Douglas Noël Adams was an English author, comic radio dramatist,
and musician. He is best known as the author of the Hitchhiker's
Guide to the Galaxy series. Hitchhiker's began on radio, and
developed into a "trilogy" of five books (which sold more than
fifteen million copies during his lifetime) as well as a
television series, a comic book series, a computer game and a
feature film that was completed after Adams' death. The series
has also been adapted for live theatre using various scripts;
the earliest such productions used material newly written by
Adams. He was known to some fans as Bop Ad (after his illegible
signature), or by his initials "DNA".
In addition to The Hitchhiker's Guide to the Galaxy, Douglas
Adams wrote or co-wrote three stories of the science fiction
television series Doctor Who and served as Script Editor during
the seventeenth season. His other written works include the Dirk
Gently novels, and co-wrote two Liff books and Last Chance to
See, itself based on a radio series. Adams also originated the
idea for the computer game Starship Titanic, which was realized
by a company that Adams co-founded, and adapted into a novel by
Terry Jones. A posthumous collection of essays and other
material, including an incomplete novel, was published as The
Salmon of Doubt in 2002.
His fans and friends also knew Adams as an environmental
activist, a self-described "radical atheist", and a lover of
fast cars, cameras, the Macintosh computer, and other "techno
gizmos." Acclaimed biologist Richard Dawkins dedicated his book
The God Delusion to Douglas Adams and in it describes how Adams
came to understand evolution, consequently "converting" to
atheism. Douglas was a keen technologist, writing about such
inventions as e-mail and Usenet before they became widely
popular, or even widely known.
Toward the end of his life, he was a sought-after lecturer on
topics including technology and the environment. Since his death
at the age of 49, he is still widely revered in science fiction
and fantasy fandom circles.
Early life
Douglas Adams was born to Janet Adams (née Donovan, and now
known as Janet Thrift) and Christopher Douglas Adams in
Cambridge, England. His parents had one other child together,
Susan, who was born in March 1955. His parents separated and
divorced in 1957, and Douglas, Susan, and Janet moved in with
Janet's parents, the Donovans, in Brentwood, Essex. Douglas's
grandmother kept her house as an official RSPCA refuge for hurt
animals, which "exacerbated young Douglas's hayfever and
asthma."
Christopher Adams remarried in July 1960, to Mary Judith Stewart
(born Judith Robertson). From this marriage, Douglas Adams had a
half-sister, Heather. Janet remarried in 1964, to a
veterinarian, Ron Thrift, providing two more half-siblings to
Douglas; Jane and James Thrift.
Education and early works
Adams first attended Primrose Hill Primary School in Brentwood.
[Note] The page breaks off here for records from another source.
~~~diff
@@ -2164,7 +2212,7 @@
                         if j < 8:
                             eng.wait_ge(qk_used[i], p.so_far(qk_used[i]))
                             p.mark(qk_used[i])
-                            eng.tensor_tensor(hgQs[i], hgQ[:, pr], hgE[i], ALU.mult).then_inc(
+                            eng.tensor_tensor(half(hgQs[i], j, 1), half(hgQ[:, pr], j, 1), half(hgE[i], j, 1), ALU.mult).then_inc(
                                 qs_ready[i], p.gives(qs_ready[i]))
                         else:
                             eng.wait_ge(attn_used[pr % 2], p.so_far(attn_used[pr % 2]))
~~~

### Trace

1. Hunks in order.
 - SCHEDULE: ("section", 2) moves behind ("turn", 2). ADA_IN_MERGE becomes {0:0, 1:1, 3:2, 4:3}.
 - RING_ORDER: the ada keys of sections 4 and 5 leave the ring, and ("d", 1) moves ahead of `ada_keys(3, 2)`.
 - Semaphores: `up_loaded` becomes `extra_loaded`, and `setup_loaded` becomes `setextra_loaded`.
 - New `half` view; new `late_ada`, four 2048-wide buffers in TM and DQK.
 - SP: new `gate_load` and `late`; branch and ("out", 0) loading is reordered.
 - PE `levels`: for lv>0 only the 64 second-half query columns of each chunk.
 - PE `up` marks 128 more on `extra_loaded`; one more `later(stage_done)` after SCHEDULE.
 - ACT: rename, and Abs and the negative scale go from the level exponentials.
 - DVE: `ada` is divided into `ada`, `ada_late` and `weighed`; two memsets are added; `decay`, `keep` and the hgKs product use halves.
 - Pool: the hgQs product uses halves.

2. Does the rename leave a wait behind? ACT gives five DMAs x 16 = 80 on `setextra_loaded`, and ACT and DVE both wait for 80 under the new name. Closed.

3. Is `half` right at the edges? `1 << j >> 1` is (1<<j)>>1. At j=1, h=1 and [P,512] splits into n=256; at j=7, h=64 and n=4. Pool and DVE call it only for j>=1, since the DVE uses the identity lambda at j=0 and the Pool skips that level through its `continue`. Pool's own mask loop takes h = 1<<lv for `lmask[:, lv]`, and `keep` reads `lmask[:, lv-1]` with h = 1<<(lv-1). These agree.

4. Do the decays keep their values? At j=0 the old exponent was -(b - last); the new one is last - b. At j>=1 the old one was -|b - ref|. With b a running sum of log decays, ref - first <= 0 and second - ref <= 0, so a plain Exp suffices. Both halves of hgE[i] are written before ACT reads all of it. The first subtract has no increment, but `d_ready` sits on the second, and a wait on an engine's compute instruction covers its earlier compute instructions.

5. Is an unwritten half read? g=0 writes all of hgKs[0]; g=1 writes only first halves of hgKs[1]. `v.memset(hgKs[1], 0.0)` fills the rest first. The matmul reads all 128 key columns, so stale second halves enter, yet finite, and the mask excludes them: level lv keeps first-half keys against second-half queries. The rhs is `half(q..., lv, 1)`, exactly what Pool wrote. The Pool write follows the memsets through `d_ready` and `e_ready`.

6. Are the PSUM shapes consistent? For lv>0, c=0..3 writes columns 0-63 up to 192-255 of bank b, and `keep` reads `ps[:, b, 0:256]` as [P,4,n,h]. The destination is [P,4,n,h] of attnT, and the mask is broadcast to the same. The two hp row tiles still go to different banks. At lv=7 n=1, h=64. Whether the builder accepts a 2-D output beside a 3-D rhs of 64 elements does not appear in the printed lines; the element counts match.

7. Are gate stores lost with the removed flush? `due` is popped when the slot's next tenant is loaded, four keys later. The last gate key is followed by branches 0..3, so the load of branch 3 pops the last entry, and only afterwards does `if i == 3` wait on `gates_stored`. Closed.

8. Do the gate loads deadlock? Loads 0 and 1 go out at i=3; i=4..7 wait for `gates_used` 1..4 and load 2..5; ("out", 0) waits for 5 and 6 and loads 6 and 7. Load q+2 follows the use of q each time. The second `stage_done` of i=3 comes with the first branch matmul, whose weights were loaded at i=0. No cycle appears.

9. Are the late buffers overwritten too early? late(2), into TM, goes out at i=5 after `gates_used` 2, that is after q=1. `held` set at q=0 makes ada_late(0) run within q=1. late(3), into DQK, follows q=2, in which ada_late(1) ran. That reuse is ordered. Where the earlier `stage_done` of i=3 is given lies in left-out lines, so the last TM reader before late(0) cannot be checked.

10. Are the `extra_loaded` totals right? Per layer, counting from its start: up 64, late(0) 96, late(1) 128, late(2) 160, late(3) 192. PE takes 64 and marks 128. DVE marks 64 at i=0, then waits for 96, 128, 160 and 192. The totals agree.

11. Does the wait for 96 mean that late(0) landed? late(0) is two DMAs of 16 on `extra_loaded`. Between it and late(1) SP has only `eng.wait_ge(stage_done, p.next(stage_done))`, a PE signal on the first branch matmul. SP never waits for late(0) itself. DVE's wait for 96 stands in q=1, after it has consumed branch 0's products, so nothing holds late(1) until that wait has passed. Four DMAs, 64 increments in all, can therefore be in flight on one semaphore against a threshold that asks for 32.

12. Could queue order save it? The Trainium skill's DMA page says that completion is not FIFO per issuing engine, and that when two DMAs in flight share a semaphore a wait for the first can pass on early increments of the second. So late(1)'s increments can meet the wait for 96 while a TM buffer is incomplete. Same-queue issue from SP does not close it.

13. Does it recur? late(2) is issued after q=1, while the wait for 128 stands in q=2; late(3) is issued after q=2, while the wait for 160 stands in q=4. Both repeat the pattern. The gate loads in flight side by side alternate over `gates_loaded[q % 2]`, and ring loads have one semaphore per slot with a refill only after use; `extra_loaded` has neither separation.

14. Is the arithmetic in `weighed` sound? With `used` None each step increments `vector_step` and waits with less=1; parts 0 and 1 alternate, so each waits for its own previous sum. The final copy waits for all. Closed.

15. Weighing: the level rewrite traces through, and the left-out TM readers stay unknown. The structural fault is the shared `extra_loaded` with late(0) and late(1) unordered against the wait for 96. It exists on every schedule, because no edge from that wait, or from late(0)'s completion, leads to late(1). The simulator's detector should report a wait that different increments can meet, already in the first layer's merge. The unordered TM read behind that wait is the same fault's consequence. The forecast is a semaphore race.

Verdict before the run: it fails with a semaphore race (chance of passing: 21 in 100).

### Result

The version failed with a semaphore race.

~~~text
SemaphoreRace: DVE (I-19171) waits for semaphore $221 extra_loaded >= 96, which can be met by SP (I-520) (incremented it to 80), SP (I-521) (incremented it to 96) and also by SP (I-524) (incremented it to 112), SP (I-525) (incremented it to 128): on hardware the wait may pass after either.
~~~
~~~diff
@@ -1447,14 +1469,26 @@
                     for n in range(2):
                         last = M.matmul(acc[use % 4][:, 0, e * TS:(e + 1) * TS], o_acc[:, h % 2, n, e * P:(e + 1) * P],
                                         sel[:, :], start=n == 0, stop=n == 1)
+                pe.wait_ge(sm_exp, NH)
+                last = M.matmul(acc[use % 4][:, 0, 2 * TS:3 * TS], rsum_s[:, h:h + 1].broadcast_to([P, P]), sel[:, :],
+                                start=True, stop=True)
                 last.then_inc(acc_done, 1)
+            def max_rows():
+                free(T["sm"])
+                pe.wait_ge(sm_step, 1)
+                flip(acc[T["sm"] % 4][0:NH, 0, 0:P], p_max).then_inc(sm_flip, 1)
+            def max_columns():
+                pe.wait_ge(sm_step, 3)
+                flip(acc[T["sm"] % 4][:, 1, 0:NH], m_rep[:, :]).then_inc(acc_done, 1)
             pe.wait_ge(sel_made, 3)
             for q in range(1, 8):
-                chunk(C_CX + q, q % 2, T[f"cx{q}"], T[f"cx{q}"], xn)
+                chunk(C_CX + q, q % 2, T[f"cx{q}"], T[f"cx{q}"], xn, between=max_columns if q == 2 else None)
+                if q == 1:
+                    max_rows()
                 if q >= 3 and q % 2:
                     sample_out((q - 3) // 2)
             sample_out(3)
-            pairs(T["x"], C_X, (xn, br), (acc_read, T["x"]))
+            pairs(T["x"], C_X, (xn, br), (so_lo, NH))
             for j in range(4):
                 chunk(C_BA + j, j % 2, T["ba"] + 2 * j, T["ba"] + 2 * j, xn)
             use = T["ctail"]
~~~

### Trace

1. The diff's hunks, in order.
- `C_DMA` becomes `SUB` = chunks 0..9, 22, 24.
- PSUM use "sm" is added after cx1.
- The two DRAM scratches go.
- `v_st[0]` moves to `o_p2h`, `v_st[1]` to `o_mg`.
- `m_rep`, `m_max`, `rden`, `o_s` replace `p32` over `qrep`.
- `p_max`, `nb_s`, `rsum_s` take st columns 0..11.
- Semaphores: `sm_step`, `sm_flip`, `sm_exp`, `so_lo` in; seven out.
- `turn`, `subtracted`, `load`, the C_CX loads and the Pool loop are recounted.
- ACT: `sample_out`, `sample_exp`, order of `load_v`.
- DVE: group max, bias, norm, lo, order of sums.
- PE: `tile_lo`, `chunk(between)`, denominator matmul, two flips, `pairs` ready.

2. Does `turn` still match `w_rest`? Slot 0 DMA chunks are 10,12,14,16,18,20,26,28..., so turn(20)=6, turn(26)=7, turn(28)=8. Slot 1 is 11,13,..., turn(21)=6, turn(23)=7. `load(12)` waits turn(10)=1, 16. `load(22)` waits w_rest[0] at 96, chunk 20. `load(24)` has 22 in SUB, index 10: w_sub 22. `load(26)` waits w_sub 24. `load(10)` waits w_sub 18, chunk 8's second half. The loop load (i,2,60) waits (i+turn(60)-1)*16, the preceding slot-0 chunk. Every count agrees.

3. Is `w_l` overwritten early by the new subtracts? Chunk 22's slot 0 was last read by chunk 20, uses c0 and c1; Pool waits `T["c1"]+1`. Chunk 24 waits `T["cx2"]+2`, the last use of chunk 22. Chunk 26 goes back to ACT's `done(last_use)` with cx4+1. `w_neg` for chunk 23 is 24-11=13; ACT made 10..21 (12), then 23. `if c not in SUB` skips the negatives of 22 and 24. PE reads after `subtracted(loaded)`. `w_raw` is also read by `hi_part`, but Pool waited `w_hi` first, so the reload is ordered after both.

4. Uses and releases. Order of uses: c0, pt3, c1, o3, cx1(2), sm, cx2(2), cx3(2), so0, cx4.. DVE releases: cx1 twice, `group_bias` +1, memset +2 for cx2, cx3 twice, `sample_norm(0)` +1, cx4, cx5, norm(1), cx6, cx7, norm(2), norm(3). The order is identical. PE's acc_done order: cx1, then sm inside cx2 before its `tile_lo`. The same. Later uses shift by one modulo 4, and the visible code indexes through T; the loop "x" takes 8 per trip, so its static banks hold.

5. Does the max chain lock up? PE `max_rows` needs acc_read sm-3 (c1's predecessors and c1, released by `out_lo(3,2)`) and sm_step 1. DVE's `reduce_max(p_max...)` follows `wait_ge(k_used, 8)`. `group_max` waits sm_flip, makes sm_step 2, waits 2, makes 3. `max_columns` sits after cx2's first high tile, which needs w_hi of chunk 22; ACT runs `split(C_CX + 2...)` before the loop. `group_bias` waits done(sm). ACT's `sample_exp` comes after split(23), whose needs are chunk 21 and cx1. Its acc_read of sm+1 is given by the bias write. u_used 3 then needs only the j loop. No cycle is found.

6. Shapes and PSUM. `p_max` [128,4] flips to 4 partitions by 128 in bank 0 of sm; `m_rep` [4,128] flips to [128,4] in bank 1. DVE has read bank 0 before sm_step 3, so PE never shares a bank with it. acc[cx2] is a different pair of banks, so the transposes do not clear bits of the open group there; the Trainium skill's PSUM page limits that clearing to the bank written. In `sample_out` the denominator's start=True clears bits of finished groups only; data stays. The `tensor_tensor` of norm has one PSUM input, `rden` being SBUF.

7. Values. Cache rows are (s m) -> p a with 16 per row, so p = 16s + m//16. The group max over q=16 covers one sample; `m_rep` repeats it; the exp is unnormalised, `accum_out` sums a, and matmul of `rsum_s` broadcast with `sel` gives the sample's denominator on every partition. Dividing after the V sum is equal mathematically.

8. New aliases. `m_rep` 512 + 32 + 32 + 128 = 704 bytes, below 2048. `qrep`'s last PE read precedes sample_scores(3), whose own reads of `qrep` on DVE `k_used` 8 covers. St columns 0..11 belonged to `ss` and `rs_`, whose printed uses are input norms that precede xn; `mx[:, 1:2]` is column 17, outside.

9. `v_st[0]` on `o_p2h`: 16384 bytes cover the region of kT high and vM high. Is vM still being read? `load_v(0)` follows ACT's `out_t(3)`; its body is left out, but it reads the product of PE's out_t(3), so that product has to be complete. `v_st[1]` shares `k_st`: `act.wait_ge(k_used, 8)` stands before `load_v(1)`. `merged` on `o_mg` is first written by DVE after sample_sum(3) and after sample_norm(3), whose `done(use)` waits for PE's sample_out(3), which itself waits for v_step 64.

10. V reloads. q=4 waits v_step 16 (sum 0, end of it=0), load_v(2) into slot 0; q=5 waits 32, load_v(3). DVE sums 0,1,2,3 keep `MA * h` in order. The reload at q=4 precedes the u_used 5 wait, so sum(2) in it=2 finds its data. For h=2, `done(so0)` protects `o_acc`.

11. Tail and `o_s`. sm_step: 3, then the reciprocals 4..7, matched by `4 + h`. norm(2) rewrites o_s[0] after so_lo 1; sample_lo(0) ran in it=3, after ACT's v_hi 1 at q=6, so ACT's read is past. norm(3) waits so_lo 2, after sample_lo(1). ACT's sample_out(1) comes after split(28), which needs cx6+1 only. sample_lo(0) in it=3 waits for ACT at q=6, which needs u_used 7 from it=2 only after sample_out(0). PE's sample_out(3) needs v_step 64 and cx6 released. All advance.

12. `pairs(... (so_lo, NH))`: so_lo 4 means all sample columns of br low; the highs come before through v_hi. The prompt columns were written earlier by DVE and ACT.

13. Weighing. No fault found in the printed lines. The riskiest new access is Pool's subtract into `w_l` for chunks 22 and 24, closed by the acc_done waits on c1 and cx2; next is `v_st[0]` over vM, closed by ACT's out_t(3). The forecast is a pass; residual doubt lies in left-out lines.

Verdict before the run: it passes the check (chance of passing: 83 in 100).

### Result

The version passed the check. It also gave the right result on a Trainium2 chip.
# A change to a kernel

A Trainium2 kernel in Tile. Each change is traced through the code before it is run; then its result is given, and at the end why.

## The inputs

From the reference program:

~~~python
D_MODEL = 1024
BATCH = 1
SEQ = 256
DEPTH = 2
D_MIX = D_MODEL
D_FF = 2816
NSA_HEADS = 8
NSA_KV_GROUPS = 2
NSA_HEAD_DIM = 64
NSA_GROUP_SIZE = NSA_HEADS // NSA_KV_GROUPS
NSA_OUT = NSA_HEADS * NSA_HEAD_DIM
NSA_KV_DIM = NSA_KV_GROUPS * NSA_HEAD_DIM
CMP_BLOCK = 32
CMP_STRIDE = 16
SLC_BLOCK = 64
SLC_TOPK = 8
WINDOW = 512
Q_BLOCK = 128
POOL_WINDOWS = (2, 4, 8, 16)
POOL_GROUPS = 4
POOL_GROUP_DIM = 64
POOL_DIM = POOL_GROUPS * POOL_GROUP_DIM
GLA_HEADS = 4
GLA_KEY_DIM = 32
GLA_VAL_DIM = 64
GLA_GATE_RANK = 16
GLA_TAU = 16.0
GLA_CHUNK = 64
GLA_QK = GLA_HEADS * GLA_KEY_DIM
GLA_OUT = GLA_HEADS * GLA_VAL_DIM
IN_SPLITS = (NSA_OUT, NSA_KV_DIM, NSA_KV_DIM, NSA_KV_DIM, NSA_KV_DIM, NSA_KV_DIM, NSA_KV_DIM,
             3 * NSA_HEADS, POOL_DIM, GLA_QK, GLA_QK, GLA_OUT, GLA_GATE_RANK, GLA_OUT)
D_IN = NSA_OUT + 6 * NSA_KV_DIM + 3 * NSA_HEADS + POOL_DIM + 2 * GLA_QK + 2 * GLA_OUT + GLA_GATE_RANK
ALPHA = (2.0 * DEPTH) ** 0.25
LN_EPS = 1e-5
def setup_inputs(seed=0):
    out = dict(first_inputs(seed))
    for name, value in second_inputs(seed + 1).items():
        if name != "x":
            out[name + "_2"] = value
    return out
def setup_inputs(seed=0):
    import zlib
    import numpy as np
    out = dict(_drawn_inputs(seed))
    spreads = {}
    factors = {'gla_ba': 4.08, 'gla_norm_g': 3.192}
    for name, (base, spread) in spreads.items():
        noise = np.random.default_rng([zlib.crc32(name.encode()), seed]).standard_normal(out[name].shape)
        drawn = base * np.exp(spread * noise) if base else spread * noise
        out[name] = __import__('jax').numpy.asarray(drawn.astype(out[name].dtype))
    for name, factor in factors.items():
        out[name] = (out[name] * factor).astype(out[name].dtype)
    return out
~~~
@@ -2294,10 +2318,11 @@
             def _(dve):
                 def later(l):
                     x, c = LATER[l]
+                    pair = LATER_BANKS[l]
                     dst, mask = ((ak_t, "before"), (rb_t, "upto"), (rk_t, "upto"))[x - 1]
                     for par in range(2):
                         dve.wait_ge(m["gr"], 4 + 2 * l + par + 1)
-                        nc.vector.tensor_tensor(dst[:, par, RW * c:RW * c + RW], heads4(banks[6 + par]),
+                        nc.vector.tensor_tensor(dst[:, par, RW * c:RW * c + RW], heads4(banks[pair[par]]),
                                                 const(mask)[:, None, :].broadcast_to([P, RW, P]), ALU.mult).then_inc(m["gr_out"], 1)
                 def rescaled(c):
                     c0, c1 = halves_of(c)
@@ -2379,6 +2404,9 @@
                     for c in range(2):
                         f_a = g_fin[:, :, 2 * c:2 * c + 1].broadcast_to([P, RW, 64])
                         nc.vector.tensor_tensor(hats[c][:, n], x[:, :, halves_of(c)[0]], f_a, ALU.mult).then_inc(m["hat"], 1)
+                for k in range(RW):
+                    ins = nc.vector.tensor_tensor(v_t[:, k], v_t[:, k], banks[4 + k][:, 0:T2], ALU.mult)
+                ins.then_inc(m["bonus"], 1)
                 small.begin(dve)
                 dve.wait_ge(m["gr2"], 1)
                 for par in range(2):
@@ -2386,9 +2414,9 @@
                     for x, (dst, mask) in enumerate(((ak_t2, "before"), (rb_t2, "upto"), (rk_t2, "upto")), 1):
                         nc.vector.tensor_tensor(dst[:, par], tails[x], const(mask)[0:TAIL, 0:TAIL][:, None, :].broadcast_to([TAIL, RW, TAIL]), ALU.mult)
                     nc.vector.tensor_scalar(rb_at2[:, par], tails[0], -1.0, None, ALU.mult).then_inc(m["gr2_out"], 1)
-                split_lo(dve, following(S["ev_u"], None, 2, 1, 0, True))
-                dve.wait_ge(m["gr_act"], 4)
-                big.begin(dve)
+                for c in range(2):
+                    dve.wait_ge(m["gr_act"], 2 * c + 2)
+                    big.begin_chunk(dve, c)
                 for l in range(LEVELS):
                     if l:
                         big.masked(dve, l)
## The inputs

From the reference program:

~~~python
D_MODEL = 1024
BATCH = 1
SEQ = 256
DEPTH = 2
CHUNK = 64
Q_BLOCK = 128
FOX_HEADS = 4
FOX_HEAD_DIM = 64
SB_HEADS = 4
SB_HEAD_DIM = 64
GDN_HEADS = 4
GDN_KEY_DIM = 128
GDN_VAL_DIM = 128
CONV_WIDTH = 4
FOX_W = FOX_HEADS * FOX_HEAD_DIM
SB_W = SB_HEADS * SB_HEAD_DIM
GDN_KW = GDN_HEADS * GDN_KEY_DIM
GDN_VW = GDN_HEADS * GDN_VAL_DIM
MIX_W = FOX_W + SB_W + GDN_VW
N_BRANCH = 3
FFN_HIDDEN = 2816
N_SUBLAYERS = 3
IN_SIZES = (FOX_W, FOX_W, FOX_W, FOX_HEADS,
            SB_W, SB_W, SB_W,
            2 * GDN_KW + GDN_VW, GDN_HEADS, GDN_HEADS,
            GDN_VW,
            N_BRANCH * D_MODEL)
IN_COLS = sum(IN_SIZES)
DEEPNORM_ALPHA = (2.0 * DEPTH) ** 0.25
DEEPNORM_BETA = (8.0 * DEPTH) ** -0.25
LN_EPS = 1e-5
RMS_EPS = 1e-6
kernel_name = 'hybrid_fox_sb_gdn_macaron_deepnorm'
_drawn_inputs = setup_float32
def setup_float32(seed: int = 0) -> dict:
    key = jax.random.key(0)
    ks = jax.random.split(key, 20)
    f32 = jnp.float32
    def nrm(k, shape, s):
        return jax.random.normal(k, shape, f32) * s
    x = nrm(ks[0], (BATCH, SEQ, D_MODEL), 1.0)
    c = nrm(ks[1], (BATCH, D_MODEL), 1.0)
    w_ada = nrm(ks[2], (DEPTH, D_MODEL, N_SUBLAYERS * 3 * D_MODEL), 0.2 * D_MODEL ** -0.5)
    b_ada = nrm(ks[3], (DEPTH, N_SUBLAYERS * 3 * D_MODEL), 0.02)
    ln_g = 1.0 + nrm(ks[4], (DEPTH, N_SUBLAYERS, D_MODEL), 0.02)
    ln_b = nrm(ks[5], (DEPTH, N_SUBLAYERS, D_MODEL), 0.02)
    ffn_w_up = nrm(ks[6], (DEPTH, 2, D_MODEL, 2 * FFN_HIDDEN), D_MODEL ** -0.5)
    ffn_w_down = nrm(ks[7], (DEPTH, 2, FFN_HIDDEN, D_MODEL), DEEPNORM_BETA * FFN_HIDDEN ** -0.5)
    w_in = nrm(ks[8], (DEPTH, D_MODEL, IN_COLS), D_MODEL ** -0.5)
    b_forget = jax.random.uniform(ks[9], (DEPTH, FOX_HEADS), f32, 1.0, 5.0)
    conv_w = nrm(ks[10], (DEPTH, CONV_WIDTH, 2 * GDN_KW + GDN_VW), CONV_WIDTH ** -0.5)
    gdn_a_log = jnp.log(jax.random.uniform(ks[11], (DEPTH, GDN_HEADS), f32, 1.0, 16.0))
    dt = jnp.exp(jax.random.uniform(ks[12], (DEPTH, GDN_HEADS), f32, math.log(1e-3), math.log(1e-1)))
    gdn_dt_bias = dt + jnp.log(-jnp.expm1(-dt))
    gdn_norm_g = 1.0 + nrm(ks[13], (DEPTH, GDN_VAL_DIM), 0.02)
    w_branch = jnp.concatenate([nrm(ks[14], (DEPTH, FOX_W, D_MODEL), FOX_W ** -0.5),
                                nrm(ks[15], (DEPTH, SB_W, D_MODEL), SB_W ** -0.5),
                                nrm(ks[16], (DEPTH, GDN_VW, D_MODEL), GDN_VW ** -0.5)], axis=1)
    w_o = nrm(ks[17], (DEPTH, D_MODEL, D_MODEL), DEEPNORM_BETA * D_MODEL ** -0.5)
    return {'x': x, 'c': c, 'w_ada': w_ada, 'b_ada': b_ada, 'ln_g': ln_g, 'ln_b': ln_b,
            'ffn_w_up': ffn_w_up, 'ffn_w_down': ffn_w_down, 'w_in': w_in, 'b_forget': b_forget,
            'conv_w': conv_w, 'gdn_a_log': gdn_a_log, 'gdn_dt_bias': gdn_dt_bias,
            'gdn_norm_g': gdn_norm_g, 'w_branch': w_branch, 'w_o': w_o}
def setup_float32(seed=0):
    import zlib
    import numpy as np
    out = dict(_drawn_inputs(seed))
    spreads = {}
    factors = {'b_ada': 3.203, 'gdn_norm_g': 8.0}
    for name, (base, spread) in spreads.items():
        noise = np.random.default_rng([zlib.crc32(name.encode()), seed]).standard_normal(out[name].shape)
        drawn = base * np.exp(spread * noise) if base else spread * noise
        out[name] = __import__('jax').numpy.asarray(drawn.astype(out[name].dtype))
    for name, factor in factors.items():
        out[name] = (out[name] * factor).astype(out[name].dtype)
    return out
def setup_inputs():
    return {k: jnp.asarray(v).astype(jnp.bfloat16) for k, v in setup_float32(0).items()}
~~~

He took the exams and interviewed for Brentwood School at age
six, and attended the preparatory school from 1959 to 1964, then
the main school until 1970. He was in the top stream, and
specialised in the arts in the sixth form, after which he stayed
an extra term in a special seventh form class, customary in the
school for those preparing for Oxbridge entrance exams.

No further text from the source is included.